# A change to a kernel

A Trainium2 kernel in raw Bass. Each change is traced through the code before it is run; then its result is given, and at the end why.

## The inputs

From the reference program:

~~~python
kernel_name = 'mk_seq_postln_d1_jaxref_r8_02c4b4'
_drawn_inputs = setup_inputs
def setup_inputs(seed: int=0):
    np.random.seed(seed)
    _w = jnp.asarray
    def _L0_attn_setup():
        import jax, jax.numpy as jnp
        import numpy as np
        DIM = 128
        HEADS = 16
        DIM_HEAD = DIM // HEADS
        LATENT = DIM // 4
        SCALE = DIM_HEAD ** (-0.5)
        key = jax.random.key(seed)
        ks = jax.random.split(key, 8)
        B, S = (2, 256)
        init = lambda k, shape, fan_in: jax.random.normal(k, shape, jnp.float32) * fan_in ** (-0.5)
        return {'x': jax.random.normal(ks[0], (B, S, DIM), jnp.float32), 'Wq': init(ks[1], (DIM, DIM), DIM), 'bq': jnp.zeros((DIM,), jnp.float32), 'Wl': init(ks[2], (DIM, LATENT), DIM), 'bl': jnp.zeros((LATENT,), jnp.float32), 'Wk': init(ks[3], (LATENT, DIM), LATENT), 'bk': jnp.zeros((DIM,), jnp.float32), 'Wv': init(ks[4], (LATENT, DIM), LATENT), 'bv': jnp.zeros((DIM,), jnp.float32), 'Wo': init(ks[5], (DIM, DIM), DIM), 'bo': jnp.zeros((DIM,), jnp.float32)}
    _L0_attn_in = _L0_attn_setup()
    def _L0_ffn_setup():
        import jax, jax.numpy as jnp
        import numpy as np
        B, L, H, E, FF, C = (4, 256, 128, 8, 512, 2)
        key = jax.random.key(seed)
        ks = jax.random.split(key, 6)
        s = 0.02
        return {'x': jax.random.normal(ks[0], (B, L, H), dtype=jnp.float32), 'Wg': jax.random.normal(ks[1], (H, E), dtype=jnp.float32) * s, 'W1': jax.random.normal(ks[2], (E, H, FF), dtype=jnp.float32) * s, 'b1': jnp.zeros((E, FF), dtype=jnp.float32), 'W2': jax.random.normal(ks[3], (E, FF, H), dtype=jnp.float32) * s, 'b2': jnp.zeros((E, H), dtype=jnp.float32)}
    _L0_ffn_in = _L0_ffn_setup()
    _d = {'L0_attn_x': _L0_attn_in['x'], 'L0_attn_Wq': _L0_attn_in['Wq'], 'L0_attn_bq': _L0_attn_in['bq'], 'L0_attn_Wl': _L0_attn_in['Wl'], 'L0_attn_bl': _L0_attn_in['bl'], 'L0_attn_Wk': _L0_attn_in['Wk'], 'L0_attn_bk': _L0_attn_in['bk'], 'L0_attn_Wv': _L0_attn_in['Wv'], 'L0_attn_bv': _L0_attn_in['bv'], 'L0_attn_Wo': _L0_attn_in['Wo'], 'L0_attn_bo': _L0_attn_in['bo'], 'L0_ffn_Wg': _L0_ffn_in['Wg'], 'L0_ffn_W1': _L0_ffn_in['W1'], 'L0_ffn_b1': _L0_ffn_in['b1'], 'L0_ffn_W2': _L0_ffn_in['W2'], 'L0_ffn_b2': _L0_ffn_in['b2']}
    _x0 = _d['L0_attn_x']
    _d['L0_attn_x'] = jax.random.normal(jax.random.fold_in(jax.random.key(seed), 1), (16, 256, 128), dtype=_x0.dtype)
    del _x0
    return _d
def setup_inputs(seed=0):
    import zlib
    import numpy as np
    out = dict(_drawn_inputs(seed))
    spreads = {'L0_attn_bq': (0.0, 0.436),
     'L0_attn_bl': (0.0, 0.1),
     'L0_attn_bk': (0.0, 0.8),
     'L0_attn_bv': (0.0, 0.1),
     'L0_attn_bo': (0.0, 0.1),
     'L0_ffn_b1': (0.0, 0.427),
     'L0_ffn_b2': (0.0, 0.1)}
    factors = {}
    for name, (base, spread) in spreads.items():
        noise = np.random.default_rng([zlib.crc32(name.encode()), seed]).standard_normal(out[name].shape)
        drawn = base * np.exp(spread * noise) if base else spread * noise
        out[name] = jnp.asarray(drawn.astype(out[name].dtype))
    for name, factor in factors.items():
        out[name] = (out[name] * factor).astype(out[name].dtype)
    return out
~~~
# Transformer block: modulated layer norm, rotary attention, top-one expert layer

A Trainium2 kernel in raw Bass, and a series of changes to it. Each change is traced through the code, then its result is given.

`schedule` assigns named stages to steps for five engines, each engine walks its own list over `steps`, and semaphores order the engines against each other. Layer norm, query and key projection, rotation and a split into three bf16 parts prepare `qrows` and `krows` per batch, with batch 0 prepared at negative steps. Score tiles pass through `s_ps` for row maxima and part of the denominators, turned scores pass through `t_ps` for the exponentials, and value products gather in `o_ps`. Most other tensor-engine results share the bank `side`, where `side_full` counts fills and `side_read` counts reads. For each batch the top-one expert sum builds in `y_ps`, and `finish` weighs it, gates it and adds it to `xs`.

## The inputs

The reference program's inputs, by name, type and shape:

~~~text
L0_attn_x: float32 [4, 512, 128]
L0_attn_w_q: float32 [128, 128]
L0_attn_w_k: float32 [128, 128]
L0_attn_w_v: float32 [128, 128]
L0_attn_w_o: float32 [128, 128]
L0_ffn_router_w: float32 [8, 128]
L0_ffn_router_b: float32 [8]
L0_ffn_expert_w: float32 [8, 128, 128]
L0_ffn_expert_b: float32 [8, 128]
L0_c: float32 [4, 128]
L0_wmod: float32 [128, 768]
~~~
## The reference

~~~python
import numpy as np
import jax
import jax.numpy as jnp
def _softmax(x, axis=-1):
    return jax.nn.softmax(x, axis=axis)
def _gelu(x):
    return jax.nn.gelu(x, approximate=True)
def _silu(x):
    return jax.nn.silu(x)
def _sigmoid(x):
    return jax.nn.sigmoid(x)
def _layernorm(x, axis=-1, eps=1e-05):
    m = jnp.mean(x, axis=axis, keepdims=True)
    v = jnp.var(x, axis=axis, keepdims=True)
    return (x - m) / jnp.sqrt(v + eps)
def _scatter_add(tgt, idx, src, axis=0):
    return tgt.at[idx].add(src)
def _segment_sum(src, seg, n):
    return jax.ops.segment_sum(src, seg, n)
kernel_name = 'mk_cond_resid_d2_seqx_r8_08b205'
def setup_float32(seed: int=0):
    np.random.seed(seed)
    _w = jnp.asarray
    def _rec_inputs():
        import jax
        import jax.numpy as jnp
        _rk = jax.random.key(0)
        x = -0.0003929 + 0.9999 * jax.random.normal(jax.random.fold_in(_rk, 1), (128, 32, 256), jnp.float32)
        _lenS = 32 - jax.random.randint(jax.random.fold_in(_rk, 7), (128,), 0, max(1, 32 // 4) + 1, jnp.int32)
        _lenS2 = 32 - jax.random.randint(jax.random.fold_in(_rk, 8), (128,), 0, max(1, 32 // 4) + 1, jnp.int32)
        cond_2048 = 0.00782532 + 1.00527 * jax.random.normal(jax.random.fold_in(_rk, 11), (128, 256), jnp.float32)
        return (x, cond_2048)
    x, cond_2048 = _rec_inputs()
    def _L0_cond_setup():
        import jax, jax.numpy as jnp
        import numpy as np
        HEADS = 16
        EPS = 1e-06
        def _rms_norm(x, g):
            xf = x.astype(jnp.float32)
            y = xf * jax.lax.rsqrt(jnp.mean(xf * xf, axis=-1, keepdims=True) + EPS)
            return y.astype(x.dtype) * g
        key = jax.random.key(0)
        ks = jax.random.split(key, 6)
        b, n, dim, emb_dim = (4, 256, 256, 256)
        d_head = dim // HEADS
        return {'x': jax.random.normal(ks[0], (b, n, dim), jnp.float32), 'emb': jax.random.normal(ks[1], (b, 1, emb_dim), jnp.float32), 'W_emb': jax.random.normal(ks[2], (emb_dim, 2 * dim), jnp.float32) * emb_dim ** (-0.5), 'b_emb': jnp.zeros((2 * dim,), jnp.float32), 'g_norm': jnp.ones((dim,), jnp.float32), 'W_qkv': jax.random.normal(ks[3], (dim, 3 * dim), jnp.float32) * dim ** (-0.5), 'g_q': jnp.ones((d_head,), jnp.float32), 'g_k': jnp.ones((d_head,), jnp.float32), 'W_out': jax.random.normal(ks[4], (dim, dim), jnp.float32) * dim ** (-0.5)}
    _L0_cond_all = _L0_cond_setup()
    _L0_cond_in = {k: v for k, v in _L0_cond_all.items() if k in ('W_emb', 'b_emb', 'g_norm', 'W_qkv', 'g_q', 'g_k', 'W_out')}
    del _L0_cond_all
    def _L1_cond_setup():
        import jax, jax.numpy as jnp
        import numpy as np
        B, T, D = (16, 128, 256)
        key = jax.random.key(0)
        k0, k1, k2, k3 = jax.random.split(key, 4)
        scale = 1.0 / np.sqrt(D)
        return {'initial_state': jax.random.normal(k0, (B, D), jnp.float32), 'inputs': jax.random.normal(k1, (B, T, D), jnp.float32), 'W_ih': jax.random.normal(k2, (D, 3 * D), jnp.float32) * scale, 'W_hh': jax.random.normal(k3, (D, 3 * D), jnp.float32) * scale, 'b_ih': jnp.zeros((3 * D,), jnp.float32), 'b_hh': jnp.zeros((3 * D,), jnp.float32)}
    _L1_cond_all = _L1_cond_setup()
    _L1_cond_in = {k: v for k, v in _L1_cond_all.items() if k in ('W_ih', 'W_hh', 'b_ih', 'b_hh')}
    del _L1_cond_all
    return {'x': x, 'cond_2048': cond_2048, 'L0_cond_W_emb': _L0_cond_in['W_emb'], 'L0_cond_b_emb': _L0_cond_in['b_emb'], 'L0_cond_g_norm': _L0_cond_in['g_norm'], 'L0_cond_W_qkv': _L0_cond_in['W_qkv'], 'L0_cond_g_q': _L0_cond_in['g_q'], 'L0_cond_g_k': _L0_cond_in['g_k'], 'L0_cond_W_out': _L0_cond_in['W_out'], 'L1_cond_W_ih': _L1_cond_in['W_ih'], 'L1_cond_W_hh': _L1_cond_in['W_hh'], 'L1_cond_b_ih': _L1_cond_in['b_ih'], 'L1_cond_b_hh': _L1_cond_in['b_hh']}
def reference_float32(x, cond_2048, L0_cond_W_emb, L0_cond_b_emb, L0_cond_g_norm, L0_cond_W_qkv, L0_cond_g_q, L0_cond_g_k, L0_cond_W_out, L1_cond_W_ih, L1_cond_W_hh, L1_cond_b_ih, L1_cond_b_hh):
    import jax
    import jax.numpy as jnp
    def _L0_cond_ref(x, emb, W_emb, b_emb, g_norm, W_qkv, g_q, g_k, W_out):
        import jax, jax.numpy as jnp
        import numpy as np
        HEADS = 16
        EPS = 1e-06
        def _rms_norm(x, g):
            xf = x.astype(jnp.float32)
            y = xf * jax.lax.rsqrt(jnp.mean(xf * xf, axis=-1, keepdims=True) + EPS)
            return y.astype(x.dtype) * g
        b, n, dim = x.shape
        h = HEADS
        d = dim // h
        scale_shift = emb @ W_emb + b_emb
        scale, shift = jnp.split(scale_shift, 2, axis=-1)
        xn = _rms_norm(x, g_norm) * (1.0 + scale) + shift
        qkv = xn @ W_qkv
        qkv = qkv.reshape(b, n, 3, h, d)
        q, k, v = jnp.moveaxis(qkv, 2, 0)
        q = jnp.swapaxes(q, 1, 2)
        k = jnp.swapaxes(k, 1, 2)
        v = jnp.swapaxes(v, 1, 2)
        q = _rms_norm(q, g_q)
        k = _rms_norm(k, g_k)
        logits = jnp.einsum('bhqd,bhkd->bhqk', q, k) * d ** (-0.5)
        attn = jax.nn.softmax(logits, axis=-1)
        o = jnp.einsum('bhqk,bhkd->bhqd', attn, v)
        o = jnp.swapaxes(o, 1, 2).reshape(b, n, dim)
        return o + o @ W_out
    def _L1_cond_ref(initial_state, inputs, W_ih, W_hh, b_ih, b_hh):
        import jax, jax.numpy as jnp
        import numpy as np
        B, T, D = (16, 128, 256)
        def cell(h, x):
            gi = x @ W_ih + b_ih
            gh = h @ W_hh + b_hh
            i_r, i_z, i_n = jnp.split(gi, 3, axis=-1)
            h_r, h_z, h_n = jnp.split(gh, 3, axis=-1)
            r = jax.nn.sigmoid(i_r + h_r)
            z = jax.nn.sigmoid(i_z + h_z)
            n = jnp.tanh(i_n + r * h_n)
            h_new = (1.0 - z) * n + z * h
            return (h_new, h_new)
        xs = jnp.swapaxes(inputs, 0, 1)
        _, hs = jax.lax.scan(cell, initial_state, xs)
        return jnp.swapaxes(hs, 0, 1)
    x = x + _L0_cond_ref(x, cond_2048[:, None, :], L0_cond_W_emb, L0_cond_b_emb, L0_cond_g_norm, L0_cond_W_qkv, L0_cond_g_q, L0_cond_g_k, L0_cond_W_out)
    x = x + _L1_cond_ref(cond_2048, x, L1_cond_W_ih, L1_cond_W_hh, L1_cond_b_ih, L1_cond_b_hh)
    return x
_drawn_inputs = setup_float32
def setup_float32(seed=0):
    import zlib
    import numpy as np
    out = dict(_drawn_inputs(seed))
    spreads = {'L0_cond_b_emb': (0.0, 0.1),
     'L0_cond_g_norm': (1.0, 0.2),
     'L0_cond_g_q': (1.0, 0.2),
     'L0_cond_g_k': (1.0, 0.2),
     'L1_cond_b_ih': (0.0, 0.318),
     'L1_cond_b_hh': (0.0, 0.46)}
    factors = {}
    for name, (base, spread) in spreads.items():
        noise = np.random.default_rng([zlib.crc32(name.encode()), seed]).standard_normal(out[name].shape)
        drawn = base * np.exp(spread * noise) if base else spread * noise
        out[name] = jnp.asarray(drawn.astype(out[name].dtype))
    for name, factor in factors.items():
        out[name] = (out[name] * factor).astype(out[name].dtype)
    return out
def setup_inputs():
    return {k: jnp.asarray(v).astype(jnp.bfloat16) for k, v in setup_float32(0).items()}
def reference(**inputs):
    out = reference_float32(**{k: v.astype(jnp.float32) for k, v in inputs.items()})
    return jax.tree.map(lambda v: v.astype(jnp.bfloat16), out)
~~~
■ ■ ■
Go through the listing, and whenever a line contains the string "change", copy that line.

Exercise solution:
# A change to a kernel
A Trainium2 kernel in raw Bass. Each change is traced through the code before it is run; then its result is given, and at the end why.
A Trainium2 kernel in raw Bass, and a series of changes to it. Each change is traced through the code, then its result is given.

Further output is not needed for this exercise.